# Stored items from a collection
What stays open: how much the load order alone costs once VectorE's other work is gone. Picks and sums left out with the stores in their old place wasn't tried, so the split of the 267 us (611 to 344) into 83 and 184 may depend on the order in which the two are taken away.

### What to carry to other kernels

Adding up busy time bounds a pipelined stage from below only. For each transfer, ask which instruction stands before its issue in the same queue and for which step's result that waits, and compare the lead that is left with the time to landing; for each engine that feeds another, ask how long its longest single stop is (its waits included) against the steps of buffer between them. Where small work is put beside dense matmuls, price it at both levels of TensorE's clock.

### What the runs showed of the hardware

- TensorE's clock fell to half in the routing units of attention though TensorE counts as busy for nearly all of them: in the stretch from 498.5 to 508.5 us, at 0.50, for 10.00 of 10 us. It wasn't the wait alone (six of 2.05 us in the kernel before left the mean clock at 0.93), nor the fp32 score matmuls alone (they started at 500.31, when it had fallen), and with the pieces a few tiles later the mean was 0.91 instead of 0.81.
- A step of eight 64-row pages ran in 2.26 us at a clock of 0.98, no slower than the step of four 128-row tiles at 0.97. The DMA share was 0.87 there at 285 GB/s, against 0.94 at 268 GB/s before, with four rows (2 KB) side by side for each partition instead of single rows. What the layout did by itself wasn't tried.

# WHAT THIS TASK INVOLVES
Which lines in the records above contain the string "wasn"? Copy each one.

# YOUR RESPONSE
What stays open: how much the load order alone costs once VectorE's other work is gone. Picks and sums left out with the stores in their old place wasn't tried, so the split of the 267 us (611 to 344) into 83 and 184 may depend on the order in which the two are taken away.
- TensorE's clock fell to half in the routing units of attention though TensorE counts as busy for nearly all of them: in the stretch from 498.5 to 508.5 us, at 0.50, for 10.00 of 10 us. It wasn't the wait alone (six of 2.05 us in the kernel before left the mean clock at 0.93), nor the fp32 score matmuls alone (they started at 500.31, when it had fallen), and with the pieces a few tiles later the mean was 0.91 instead of 0.81.
- A step of eight 64-row pages ran in 2.26 us at a clock of 0.98, no slower than the step of four 128-row tiles at 0.97. The DMA share was 0.87 there at 285 GB/s, against 0.94 at 268 GB/s before, with four rows (2 KB) side by side for each partition instead of single rows. What the layout did by itself wasn't tried.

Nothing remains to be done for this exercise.